Some 23 Dutch pension funds serving over 8 million members and with more than €500bn in assets under management between them have been given regulatory permission to convert defined benefit (DB) accruals to defined contribution (DC) capital as of 1 January 2026.

The 23 funds follow in the footsteps of six early birds that already made the transition this year, bringing the total number of schemes accruing pensions in DC by early next year to 30.

The funds that have made the transition so far are, however, comparatively small. The largest of the six funds that have moved to DC so far is the fund for workers with a distance to the labour market, PWRI, with 186,000 members.

The ‘class of 2026’ is of a different scale, featuring two of the country’s biggest funds. These are €248bn healthcare scheme PFZW and PMT, the €86bn sector fund for the metals processing industry.

Two additional schemes, the hospitality sector fund Horeca & Catering and Stipp, the fund for temporary workers, also have more than a million members.

Delays

By the first week of December, all 23 funds would have received permission from pension regulator DNB to convert DB accruals to DC capital. To place things in perspective, altogether well over a hundred funds are still set to convert their arrangements to DC sometime between 1 January 2026 and 1 January 2028.

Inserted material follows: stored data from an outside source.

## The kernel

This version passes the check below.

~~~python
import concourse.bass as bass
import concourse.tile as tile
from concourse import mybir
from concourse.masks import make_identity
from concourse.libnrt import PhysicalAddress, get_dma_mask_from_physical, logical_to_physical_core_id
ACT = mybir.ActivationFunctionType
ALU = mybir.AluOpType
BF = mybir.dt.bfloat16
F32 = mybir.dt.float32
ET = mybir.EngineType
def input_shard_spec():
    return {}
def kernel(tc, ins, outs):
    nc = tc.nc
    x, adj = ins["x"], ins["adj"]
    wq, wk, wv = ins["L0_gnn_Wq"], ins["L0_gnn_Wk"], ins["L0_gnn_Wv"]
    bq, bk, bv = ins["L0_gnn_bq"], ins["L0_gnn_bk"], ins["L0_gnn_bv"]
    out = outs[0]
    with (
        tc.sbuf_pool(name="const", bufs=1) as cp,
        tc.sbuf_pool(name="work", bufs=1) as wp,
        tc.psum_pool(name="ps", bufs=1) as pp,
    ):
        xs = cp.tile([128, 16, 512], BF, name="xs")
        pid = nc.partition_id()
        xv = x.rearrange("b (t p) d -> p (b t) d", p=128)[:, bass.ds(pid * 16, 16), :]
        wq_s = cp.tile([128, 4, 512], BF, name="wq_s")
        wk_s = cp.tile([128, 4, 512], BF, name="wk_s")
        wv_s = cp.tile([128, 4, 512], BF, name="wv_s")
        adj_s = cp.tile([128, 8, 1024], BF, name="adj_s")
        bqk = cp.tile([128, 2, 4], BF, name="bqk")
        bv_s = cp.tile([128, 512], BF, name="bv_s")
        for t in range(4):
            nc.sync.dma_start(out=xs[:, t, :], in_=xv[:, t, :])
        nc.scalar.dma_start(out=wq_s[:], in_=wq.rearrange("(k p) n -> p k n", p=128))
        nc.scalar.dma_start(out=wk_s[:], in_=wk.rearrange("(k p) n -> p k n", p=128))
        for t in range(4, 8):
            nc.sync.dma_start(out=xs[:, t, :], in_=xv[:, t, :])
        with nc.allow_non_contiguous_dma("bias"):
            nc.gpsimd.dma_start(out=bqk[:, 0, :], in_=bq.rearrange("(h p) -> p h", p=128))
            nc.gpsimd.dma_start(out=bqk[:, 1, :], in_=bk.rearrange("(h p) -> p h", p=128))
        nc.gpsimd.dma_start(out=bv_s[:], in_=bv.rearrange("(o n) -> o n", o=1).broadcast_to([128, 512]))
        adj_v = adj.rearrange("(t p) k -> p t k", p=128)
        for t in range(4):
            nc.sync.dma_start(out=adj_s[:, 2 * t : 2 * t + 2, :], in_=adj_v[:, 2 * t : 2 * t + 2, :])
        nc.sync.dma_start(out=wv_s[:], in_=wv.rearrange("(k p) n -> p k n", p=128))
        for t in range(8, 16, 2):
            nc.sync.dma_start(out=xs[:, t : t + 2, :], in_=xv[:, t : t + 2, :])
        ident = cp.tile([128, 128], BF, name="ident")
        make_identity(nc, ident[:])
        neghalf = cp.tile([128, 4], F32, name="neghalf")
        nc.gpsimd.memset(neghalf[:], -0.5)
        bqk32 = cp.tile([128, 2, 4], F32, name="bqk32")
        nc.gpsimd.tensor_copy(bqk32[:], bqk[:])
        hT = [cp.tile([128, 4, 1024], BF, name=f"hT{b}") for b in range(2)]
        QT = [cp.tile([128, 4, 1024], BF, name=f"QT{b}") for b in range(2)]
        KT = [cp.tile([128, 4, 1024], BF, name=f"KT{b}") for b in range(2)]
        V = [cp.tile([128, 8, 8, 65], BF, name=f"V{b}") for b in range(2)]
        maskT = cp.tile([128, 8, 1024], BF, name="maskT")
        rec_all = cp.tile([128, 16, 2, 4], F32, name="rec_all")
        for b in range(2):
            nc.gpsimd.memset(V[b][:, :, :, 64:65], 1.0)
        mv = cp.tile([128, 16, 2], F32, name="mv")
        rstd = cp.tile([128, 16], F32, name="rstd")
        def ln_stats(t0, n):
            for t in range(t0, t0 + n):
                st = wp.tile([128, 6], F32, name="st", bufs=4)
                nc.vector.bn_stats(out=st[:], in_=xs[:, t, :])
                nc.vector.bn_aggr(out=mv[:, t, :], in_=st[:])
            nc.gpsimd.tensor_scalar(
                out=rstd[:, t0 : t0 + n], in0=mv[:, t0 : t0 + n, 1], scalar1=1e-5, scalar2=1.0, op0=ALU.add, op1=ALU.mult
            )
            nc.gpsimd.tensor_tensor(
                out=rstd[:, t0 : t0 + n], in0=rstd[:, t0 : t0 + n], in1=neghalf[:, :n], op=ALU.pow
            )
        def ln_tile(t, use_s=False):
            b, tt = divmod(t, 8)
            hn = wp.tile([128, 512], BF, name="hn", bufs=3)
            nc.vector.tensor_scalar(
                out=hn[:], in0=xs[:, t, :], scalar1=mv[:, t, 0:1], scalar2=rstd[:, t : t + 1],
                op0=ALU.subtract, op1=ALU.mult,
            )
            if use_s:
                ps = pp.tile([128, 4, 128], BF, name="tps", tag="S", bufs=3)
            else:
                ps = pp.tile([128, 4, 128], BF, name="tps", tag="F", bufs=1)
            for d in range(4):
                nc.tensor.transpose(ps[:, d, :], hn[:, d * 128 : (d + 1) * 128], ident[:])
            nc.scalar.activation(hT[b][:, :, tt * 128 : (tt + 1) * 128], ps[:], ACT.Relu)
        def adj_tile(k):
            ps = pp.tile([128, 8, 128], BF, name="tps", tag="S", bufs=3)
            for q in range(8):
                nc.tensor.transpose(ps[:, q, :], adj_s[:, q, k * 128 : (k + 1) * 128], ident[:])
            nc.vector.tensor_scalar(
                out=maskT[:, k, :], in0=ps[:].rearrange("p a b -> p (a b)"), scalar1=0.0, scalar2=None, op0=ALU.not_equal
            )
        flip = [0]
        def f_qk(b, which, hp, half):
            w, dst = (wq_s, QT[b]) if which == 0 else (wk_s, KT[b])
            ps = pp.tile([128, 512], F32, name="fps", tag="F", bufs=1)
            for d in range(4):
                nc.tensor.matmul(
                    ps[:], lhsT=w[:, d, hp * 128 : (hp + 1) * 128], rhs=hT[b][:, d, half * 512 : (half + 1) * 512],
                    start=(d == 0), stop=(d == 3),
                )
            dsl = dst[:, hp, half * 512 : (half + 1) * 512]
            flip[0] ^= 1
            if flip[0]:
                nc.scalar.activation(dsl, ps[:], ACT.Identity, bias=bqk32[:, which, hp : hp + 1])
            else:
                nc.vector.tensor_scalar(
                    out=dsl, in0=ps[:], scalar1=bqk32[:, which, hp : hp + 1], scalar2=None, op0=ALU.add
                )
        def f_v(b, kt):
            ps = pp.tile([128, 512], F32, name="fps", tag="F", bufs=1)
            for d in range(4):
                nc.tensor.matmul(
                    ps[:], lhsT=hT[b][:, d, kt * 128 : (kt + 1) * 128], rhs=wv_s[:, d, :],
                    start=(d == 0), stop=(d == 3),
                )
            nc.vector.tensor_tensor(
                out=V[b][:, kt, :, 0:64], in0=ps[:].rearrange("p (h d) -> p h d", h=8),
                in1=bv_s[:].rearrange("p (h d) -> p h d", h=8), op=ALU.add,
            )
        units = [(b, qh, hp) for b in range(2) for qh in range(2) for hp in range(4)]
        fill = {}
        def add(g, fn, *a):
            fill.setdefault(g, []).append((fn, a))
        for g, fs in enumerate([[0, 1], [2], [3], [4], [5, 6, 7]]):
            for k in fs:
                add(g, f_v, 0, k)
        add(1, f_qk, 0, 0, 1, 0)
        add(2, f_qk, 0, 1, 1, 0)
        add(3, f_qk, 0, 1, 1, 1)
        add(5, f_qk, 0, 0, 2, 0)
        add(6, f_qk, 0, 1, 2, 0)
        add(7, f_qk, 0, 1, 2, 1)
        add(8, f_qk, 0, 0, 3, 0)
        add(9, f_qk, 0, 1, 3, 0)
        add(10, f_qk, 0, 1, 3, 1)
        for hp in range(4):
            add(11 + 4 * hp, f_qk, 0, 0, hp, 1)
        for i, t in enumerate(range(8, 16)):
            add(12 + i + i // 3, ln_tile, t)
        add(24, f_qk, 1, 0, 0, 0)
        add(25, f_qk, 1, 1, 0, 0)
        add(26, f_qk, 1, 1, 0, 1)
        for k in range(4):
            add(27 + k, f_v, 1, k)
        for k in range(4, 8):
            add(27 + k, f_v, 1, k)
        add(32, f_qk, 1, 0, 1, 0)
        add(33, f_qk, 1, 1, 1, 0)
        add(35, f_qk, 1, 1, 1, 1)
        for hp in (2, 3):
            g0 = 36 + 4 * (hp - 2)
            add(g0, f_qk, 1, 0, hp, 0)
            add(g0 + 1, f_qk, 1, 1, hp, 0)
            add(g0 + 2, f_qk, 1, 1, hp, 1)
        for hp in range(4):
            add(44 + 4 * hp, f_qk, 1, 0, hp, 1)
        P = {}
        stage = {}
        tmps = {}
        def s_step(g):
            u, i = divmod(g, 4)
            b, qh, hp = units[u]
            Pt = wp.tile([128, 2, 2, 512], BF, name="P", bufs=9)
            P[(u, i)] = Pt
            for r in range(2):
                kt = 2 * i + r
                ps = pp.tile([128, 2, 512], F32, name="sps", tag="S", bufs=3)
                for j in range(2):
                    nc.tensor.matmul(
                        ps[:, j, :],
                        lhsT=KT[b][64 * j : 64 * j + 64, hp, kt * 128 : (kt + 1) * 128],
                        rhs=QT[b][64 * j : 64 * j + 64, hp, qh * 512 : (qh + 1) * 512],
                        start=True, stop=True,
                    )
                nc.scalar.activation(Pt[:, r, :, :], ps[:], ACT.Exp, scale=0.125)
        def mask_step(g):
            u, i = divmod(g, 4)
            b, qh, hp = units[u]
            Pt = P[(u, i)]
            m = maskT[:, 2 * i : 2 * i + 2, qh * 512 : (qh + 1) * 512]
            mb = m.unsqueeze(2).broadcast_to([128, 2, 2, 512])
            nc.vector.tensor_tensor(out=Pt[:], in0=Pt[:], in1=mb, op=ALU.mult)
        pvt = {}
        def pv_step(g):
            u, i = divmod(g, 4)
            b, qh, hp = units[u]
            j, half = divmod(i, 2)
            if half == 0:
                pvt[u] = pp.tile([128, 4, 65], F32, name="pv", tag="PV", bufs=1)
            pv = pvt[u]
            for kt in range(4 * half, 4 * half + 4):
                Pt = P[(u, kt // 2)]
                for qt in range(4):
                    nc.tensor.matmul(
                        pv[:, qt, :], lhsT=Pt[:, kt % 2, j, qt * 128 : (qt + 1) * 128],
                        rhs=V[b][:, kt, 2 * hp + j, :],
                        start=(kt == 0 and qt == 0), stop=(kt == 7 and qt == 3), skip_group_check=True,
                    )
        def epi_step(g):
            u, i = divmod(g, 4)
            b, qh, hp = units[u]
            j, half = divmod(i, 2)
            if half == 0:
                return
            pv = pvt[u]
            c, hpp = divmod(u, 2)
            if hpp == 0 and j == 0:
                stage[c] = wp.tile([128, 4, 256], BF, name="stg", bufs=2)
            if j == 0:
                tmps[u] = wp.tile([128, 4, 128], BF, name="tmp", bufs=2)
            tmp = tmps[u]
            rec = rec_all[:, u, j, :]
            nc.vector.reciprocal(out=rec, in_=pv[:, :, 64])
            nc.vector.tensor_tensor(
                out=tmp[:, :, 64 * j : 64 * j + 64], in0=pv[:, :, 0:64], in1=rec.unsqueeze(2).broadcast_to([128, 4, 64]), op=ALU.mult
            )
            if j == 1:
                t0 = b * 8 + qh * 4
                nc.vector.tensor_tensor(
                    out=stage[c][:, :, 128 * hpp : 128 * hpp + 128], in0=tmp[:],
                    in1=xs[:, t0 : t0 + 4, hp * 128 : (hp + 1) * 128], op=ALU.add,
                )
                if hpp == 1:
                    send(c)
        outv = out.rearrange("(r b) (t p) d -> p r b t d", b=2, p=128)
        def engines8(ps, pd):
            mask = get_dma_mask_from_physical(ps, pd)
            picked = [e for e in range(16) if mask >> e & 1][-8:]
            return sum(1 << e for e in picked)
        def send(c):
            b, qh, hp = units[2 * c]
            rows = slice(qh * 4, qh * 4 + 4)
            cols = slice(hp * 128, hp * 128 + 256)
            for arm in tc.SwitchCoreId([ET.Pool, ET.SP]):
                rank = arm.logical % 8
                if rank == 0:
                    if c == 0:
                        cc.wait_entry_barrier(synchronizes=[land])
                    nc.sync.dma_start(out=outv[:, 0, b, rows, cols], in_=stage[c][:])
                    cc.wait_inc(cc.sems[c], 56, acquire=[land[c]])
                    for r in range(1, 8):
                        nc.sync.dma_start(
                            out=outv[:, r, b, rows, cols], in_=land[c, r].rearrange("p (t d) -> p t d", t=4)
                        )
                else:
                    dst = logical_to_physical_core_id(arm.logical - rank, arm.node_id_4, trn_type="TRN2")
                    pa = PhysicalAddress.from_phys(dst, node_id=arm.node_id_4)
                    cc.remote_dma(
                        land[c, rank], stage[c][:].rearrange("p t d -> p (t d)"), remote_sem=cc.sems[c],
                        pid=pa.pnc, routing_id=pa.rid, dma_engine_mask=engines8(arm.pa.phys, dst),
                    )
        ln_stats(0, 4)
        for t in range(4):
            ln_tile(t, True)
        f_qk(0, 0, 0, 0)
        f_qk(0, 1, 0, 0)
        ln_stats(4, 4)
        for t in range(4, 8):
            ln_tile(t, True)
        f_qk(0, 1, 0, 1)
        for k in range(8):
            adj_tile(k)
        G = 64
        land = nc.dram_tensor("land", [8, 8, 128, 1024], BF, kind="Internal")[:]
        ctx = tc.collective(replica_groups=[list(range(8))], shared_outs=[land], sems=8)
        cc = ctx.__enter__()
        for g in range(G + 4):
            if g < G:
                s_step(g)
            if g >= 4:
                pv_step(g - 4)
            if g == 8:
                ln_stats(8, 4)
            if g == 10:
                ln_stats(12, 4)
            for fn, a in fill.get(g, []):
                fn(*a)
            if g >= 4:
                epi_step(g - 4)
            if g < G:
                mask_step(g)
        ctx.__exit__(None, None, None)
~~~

At the end of 2024, 1 January 2026 was still seen as the centre of gravity for the Dutch pension transition. At the time, almost 50 funds were set to move to DC on that date, compared to a little over 40 funds on 1 January 2027. Now this expectation has shifted, with the bulk of the funds – including the largest scheme, €520bn civil service fund ABP – planning to move to DC only in 2027.

Balanced transition

The reason for many pension funds postponing their transition is twofold. On the one hand, criticism from pension regulator DNB regarding pension funds’ plans on how to distribute the accumulated pension capital between young and old, active, inactive and retired members forced a number of funds to delay their transition.

In particular, many pension funds have been summoned by DNB to move capital from pensioners to younger and active members to allow for a “balanced transition”.

This means, according to DNB, that all groups of members of a pension fund should benefit more or less equally from the pension transition.

An example of such a fund is Pensioenfonds Beton, the sector fund for the concrete products industry. It was asked to move capital from pensioners to young active members and certain groups of active members to allow for a balanced transition. 

“We made a lot of efforts to try to placate the demands of DNB. As a consequence, we had too little attention to the admin side of things,” the fund’s president, Govert van der Peijl, told IPE’s sister publication Pensioen Pro.

IT

As for the second reason for the delays in the Dutch pension transition, because discussions on a “balanced transition” with regulator DNB are taking more time than anticipated, the window to implement new IT systems becomes shorter.

“If time is short, things become too risky to implement,” director Jelles van As of pension administrator Appel, the administrator of the Beton fund, told Pensioen Pro.

Another client of Appel, the sector fund for butchers Slagers, even postponed its transition, even though it had received permission to convert accruals from regulator DNB.

“We want to do things well – and that takes extra time. We don’t want to take risks and therefore choose a careful approach,” the fund said on its website.